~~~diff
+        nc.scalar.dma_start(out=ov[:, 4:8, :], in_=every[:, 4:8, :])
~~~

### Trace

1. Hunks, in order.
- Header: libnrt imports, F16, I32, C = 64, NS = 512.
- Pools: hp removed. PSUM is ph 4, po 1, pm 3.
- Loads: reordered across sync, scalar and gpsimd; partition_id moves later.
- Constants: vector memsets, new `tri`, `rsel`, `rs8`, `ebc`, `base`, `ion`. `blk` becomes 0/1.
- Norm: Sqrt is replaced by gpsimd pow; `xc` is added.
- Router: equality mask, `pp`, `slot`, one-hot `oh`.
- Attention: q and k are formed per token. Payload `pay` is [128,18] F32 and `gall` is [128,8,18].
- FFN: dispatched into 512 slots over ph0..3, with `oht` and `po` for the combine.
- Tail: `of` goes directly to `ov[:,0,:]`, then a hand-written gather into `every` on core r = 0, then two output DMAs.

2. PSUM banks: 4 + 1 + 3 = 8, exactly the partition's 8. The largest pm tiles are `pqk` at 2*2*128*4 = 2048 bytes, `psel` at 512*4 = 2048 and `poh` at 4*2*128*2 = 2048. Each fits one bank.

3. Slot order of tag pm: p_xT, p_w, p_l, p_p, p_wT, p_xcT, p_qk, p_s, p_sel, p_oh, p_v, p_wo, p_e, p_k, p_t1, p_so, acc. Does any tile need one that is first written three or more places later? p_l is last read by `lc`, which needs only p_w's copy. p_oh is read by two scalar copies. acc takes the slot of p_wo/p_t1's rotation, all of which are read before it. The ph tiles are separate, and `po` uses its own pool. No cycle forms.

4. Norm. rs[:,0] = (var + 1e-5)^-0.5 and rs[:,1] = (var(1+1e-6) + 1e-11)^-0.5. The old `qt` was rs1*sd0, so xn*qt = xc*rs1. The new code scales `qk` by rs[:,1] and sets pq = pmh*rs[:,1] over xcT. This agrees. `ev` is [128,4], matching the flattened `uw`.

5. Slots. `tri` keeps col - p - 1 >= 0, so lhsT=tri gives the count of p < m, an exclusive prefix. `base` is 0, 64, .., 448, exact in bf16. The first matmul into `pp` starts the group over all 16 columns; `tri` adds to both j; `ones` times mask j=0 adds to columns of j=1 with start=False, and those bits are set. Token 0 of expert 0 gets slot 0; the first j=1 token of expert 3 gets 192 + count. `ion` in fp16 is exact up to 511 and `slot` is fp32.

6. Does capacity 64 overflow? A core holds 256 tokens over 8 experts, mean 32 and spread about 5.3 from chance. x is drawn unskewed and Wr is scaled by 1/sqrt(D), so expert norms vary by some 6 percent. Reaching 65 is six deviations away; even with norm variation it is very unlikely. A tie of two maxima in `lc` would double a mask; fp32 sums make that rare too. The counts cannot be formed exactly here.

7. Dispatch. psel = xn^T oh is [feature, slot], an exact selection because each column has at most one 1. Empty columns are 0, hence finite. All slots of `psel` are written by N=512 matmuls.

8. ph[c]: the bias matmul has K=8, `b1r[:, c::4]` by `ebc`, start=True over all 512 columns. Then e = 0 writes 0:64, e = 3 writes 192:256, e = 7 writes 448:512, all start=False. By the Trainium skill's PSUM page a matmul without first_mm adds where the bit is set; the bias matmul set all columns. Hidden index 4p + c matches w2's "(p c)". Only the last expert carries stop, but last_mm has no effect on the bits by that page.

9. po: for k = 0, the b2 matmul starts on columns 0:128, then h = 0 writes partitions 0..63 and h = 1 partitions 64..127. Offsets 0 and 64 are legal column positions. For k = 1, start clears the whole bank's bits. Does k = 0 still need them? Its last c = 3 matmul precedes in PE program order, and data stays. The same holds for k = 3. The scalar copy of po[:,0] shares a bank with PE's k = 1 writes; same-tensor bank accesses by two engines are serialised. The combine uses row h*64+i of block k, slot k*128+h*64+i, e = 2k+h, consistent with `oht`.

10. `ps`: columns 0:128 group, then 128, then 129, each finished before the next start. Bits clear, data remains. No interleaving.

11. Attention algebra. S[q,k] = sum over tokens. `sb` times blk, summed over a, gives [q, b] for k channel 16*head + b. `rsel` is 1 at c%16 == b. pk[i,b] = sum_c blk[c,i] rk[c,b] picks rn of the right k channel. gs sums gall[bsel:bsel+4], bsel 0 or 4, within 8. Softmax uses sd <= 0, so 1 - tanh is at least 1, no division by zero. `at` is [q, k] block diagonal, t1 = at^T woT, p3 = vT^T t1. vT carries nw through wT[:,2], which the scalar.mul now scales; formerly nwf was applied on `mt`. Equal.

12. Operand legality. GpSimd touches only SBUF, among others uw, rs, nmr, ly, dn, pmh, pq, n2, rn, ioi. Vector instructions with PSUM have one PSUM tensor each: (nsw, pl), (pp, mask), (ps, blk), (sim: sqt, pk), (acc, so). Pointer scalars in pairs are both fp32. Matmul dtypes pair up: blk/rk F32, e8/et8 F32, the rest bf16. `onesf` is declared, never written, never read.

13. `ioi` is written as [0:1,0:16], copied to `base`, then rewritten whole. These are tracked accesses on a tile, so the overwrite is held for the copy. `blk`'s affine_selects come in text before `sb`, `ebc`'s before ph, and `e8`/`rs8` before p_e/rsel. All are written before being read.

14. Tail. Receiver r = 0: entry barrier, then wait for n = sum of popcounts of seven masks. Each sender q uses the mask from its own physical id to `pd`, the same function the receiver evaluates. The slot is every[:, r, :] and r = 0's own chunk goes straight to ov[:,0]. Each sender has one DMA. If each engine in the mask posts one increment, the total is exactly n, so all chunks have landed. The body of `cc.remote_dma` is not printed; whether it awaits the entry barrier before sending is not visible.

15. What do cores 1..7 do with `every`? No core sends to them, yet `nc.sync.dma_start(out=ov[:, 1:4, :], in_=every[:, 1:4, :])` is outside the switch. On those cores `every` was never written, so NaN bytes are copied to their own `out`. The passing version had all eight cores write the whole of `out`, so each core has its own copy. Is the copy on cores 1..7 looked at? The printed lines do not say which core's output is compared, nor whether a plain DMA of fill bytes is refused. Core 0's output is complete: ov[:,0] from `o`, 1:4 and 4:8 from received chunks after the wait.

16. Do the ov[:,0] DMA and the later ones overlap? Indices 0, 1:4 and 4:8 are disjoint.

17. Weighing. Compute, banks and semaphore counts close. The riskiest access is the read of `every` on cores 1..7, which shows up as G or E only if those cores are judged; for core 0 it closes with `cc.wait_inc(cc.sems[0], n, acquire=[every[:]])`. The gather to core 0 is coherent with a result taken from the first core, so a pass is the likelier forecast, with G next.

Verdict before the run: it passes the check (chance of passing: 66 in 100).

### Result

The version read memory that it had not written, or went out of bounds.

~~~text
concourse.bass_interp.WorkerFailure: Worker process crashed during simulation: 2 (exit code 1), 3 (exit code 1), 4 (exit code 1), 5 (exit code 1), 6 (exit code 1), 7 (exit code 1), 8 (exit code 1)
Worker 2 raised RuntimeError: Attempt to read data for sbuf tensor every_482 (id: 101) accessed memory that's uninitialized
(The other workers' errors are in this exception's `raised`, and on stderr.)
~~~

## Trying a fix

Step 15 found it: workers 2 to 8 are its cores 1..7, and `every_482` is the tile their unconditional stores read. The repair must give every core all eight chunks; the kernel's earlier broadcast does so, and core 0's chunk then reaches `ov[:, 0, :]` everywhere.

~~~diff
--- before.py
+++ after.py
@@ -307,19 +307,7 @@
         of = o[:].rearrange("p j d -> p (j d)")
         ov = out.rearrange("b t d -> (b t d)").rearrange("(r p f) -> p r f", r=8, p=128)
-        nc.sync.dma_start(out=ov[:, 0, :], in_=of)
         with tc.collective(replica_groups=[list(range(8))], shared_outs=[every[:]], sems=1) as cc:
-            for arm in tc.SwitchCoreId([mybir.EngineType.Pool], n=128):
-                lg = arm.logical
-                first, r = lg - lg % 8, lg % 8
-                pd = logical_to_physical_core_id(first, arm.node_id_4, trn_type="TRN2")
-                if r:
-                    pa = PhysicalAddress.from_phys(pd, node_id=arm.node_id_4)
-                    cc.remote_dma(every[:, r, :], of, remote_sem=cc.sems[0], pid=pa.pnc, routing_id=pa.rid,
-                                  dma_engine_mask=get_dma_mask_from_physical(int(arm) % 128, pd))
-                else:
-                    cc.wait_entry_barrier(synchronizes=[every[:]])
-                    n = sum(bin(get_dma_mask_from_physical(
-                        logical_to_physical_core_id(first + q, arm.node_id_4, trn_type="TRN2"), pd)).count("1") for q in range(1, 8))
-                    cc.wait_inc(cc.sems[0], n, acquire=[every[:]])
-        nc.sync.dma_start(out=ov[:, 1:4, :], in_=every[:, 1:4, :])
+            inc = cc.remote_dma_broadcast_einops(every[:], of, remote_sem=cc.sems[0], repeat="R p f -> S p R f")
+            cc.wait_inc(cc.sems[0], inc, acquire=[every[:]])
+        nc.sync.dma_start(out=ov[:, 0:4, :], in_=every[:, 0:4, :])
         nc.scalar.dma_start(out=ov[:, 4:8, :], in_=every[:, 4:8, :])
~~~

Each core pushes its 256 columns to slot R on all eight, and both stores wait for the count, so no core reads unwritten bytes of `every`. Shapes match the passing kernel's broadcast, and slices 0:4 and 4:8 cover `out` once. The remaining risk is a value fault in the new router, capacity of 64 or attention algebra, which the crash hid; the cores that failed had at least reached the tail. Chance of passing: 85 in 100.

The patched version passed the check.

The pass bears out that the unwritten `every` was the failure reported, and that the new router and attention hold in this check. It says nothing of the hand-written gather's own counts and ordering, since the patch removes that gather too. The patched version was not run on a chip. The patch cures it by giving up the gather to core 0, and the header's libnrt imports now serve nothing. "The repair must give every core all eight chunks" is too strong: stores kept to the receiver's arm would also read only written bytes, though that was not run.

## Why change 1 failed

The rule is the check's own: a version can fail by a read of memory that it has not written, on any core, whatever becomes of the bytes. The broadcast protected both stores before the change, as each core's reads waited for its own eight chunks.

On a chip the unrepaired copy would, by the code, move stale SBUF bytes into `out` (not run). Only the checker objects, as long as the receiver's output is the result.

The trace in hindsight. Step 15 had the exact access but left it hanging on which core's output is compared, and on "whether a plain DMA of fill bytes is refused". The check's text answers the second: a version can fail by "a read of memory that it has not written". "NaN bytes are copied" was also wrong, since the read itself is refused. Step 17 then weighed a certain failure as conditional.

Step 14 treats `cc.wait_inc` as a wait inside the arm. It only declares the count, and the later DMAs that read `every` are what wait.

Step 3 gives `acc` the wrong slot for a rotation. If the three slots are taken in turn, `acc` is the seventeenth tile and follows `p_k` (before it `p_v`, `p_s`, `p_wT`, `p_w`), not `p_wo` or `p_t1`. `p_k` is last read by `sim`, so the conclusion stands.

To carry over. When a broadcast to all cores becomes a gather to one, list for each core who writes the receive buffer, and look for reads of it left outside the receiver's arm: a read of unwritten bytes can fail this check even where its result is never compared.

__What is needed__. Only the number is needed. Say how many lines of the entries contain "raised".

__Exercise result__. 2